The alleged Nitra region underworld boss Ferus was allegedly seen on the crime scene of the Remiáš murder, while Ferus's lawyer, Ladislav Kuruc, was photographed this autumn in a Bratislava cafe sitting at a table with Lexa. Ferus, however, denied that he had ever had any dealings with Lexa and said he had never even met Lexa in person.

Černák, the alleged underworld boss of central Slovakia's Banská Bystrica region, was released three weeks ago after serving half of his jail term for extortion and a number of other crimes including tax evasion. On his release he was transported straight from jail to an unknown place, where he gave testimony on an unspecified matter at his own request.

Palko refused to comment on these two figures in relation to the Lexa arrest.

"I see no reason to comment on [the allegations that Černák testified against Lexa] to unnecessarily raise his importance," said Palko, and later repeated the same statement of Ferus.

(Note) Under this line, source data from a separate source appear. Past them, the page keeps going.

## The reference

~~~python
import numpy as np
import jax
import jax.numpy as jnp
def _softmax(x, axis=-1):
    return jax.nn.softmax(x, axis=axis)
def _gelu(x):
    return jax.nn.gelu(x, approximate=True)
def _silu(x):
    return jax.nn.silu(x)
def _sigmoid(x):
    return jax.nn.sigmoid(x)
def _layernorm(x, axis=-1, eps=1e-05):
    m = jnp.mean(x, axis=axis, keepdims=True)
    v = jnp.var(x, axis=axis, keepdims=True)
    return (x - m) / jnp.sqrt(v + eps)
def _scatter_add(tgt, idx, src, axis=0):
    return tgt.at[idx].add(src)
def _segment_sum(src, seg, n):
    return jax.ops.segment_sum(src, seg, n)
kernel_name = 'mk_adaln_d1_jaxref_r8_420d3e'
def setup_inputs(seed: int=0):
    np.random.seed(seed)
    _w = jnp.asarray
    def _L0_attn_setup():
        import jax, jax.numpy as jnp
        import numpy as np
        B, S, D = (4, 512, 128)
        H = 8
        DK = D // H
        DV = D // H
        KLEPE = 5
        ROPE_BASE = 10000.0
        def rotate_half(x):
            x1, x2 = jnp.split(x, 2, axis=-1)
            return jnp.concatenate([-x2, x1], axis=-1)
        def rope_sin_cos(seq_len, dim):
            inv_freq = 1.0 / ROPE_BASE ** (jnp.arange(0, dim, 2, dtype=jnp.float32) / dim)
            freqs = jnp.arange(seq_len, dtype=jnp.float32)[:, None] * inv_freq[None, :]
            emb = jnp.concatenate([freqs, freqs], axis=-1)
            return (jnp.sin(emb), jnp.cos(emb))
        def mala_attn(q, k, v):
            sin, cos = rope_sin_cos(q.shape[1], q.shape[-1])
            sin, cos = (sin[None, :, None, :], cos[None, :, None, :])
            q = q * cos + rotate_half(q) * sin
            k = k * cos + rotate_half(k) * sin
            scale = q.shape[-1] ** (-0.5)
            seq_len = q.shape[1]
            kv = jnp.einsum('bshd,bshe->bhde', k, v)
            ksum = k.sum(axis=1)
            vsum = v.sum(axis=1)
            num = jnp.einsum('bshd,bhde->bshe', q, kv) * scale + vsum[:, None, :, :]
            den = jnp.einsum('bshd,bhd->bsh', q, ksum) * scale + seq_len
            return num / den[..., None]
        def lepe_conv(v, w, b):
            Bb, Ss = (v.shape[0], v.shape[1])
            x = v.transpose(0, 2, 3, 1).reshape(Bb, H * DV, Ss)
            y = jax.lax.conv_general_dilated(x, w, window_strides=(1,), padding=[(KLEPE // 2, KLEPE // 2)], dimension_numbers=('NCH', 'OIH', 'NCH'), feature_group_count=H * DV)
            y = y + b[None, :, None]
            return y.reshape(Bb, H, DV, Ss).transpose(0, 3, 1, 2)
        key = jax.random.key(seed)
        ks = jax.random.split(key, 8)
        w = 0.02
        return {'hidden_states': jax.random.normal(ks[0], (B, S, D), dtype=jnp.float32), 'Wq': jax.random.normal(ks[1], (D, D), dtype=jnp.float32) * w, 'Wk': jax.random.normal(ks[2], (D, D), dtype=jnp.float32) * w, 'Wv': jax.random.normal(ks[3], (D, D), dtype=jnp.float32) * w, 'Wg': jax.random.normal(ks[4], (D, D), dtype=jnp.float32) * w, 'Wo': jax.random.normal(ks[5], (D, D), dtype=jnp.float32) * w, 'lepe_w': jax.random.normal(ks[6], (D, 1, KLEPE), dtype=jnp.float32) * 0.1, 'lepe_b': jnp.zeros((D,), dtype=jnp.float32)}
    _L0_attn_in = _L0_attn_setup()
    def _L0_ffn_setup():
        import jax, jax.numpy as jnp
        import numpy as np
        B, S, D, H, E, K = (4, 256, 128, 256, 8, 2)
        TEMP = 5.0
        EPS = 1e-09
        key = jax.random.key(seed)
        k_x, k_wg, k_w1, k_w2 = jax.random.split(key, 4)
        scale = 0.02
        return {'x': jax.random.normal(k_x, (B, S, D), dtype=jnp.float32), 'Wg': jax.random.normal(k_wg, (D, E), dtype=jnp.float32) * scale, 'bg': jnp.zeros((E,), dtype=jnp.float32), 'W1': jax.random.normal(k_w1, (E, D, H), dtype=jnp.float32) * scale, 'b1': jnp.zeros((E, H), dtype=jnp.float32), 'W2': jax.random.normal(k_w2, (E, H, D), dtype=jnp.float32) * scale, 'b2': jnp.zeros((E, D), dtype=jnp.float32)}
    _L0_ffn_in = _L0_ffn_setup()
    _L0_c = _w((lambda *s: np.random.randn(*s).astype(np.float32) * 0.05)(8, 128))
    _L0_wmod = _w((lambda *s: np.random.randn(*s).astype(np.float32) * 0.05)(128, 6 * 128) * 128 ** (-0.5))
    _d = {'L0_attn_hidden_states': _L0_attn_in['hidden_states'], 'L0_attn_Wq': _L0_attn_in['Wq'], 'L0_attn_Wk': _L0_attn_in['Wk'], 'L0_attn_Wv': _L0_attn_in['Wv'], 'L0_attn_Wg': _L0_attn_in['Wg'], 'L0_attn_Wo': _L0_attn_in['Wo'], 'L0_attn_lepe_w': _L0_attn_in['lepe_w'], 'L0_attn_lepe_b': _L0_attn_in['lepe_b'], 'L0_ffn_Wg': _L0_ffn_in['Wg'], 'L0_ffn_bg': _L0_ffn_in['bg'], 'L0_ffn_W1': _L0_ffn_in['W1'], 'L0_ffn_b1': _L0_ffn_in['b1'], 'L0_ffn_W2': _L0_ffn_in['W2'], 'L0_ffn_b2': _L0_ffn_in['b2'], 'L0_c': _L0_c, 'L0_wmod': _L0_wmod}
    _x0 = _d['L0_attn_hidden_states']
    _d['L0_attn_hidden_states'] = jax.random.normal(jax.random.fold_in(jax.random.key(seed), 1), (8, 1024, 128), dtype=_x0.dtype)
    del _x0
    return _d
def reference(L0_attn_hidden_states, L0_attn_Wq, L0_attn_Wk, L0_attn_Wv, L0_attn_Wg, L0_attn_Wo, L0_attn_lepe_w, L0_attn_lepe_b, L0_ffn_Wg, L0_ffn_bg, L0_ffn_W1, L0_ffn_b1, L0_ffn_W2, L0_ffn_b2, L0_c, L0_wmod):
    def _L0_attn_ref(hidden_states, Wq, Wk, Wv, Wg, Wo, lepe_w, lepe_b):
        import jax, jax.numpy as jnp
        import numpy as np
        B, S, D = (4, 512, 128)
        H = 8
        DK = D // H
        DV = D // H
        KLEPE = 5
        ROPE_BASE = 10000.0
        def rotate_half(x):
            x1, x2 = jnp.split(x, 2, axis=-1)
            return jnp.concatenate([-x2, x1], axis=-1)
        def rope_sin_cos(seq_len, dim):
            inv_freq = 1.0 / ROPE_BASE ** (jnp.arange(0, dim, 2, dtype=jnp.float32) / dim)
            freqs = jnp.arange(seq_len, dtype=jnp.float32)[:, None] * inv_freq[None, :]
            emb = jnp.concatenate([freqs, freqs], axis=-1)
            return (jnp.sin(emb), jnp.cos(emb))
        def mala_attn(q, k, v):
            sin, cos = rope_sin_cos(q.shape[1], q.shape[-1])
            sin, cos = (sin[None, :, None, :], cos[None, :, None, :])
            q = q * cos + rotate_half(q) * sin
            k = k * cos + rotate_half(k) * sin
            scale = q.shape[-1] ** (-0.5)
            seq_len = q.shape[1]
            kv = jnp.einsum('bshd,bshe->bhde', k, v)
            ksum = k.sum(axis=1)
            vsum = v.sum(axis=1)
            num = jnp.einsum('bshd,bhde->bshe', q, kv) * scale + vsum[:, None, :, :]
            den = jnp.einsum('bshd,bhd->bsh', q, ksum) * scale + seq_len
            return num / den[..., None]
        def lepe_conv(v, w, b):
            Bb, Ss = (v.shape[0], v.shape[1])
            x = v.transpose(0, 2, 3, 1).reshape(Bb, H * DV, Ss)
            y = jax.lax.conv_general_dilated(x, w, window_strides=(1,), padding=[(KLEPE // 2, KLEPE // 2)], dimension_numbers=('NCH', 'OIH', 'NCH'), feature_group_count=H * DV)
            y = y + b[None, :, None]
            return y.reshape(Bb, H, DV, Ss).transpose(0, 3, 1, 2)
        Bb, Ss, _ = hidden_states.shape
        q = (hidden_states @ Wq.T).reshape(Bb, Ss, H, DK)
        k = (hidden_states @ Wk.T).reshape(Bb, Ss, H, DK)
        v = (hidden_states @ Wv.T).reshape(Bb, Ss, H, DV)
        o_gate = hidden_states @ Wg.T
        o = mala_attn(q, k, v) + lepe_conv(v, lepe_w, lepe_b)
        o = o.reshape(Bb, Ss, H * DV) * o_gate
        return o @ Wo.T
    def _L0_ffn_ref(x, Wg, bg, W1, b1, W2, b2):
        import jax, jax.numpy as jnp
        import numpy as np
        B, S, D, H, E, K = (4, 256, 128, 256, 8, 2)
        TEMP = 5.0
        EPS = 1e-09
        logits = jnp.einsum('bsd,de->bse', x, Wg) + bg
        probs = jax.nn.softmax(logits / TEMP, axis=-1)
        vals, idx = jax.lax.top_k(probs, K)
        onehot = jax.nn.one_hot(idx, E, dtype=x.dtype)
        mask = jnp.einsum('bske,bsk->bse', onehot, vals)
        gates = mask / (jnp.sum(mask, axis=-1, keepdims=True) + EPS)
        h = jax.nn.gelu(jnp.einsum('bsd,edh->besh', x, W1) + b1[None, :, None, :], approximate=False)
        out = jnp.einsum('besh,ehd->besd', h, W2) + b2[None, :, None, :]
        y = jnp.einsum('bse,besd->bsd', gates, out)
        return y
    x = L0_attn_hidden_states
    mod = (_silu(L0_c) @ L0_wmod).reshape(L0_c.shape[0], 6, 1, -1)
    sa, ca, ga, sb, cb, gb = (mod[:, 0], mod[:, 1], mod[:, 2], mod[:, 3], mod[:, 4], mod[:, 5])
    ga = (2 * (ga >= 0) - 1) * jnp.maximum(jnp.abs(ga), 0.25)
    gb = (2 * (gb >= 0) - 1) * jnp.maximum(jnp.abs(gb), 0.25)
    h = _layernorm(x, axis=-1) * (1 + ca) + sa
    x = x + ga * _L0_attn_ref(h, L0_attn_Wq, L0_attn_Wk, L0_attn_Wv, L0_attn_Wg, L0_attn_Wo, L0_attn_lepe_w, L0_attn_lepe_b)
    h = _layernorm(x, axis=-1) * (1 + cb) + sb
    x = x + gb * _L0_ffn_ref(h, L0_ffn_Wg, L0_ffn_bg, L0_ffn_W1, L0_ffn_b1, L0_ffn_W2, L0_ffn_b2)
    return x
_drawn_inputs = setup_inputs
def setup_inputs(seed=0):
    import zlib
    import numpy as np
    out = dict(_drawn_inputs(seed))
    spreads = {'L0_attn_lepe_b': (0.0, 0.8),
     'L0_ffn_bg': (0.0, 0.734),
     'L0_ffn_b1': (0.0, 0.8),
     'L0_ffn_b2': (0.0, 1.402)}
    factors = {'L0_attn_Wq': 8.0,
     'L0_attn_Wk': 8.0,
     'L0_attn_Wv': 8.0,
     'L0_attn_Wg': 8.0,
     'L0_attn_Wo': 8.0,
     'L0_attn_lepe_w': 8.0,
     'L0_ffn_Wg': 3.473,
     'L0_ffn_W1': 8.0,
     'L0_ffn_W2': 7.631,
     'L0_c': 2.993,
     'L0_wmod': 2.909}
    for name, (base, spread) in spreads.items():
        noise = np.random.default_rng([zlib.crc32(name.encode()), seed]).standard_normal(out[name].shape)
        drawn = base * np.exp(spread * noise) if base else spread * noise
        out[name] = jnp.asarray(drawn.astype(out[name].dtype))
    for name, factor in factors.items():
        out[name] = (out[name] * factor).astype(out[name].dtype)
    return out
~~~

He added, however, that Černák was not under police protection. The minister also said that the charges against Lexa had been supported by "dozens of testimonies from witnesses, of which nearly 10 are secret witnesses".

The minister also said that he expected complications to arise while the case was being solved because "what we are facing now is not just one man who had power and committed crimes," Palko said.

"What we are facing is a large group of people who have no scruples and have hundreds of millions of crowns to try to influence the matter through illegal means.

"For years we have been trying to deal with state terrorism, with the president's son's kidnapping and the murders that followed in an attempt to cover up that crime," said Palko.